:: What you will do ::
Your answer should consist only of the lines below from the one with "Result: the version gave wrong values." through the one with "output 0 (6250, 256): relative", copied exactly.

:: Material for the task ::
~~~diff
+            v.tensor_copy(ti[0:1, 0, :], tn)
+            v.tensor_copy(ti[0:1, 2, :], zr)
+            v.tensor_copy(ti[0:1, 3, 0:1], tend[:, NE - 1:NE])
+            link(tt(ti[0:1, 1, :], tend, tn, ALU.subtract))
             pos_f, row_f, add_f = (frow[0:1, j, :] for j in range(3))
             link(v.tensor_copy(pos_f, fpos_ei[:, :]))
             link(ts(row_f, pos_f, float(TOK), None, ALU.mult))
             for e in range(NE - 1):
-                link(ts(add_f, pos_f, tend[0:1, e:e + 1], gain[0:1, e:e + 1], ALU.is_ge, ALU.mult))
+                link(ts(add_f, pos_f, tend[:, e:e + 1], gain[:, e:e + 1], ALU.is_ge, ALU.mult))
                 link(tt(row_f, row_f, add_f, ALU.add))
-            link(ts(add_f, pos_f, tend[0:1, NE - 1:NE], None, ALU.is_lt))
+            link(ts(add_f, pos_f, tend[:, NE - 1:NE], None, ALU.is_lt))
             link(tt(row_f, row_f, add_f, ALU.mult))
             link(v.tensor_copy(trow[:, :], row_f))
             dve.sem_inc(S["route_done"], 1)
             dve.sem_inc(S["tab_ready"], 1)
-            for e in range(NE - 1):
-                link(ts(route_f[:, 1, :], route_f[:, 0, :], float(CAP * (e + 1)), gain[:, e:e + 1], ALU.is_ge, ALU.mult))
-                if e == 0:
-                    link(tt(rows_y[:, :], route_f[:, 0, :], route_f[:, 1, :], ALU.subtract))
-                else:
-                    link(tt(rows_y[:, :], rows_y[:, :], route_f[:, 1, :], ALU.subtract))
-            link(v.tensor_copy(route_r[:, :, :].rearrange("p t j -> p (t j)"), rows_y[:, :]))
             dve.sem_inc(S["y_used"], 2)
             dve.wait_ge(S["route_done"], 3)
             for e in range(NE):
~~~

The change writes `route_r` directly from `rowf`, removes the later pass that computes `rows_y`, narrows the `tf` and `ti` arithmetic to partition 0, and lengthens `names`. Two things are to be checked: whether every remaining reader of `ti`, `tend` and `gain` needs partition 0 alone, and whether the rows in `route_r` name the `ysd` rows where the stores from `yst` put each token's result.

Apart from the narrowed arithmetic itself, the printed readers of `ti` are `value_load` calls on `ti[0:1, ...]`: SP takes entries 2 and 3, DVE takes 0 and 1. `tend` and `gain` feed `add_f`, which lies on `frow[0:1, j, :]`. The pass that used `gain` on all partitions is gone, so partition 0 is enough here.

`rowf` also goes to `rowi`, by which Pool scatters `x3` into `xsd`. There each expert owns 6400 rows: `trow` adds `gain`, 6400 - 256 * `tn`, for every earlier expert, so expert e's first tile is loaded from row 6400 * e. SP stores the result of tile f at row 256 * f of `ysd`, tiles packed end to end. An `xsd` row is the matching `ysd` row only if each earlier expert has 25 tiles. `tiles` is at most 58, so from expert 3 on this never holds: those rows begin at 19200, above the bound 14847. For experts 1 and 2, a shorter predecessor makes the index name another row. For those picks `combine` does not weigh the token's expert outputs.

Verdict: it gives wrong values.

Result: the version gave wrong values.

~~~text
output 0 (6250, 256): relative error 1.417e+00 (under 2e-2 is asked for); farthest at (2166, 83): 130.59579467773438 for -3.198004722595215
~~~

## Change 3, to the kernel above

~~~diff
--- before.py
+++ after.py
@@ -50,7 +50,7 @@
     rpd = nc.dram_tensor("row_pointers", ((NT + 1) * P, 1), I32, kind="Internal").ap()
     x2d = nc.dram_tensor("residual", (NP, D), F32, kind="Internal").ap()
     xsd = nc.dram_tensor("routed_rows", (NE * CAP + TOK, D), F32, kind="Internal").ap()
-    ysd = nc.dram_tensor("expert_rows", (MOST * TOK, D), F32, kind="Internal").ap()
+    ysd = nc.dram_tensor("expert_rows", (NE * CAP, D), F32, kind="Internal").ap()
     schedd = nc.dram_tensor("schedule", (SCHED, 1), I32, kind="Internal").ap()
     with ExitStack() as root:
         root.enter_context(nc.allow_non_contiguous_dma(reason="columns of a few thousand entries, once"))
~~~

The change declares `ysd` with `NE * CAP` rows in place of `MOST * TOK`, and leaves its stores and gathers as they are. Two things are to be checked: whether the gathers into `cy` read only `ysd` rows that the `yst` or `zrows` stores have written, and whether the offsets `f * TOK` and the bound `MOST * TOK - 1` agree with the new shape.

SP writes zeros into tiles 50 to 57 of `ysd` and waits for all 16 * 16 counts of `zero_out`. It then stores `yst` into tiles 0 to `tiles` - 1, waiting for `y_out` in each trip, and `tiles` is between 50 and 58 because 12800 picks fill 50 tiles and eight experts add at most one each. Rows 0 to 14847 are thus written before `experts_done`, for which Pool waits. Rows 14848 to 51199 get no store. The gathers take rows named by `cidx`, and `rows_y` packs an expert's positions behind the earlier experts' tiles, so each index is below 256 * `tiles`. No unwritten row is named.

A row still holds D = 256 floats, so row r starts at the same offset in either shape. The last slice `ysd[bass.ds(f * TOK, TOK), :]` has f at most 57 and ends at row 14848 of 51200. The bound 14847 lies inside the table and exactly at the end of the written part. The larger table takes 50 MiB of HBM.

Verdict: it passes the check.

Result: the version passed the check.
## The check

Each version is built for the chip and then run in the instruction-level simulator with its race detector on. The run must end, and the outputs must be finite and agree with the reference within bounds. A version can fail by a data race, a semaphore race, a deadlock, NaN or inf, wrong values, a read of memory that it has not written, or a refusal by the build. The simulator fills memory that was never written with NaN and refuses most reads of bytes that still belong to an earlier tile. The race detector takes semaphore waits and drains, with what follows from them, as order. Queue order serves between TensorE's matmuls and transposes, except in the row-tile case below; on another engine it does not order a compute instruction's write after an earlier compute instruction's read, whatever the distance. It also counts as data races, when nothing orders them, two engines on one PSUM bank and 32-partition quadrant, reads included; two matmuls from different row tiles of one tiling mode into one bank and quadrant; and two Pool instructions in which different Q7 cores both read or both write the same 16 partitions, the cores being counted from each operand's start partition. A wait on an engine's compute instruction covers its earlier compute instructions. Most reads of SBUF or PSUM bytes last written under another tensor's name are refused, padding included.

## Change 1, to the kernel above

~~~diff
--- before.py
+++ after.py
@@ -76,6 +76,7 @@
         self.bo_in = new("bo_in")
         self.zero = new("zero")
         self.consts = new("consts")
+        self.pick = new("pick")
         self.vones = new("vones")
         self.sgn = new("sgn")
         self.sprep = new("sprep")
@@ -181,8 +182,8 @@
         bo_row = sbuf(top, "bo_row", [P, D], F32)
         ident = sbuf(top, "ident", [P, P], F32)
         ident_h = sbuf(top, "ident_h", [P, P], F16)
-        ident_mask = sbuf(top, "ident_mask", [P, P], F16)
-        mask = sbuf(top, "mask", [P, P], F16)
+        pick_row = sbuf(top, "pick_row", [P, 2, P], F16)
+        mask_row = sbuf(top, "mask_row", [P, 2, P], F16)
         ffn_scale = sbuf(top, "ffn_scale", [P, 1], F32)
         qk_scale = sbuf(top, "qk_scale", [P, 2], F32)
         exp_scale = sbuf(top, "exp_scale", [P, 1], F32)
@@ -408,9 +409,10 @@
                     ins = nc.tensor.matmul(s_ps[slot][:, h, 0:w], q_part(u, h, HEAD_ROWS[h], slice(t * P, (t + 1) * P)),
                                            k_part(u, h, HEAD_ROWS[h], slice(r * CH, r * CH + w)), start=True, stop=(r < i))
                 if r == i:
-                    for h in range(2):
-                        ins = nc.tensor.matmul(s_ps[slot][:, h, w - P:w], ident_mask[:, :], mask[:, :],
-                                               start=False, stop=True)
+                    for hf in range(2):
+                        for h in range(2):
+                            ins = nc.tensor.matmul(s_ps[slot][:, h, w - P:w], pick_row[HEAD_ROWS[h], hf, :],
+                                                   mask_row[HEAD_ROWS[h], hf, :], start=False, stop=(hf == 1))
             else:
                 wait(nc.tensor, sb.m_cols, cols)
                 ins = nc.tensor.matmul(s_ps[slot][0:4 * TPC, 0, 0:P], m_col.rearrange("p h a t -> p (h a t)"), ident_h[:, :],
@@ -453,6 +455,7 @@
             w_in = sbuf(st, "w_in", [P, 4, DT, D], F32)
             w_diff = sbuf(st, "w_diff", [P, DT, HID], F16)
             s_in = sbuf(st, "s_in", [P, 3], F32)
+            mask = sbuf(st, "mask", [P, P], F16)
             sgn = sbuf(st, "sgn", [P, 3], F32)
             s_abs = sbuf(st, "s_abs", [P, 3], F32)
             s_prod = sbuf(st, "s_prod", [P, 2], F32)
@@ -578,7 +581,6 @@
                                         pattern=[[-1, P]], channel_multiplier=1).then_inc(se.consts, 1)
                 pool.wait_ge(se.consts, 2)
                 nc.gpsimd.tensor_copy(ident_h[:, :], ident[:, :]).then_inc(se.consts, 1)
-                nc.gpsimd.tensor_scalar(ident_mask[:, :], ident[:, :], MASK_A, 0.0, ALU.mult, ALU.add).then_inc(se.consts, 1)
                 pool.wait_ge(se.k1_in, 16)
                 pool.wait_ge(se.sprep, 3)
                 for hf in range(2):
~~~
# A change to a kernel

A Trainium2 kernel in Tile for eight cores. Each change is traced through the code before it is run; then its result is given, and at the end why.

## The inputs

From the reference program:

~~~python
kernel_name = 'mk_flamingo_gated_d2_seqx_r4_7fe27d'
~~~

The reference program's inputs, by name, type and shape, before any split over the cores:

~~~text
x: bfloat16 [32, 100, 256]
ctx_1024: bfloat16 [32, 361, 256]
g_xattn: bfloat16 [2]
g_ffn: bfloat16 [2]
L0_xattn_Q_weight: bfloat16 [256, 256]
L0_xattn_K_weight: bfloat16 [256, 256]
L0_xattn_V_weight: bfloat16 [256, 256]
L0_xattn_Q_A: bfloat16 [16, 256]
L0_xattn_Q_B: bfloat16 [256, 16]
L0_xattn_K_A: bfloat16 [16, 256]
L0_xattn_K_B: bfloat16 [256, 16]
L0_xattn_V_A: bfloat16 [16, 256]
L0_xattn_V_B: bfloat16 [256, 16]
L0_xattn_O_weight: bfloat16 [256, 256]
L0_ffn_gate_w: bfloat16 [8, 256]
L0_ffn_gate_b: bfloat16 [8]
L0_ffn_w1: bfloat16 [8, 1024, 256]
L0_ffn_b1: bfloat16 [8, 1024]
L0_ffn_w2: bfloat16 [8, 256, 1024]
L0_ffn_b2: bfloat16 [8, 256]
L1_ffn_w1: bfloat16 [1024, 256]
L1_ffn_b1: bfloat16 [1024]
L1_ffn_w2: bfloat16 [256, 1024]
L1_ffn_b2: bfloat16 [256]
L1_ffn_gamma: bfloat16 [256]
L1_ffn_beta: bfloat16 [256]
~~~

:: Answer below ::
Result: the version gave wrong values.

~~~text
output 0 (6250, 256): relative error 1.417e+00 (under 2e-2 is asked for); farthest at (2166, 83): 130.59579467773438 for -3.198004722595215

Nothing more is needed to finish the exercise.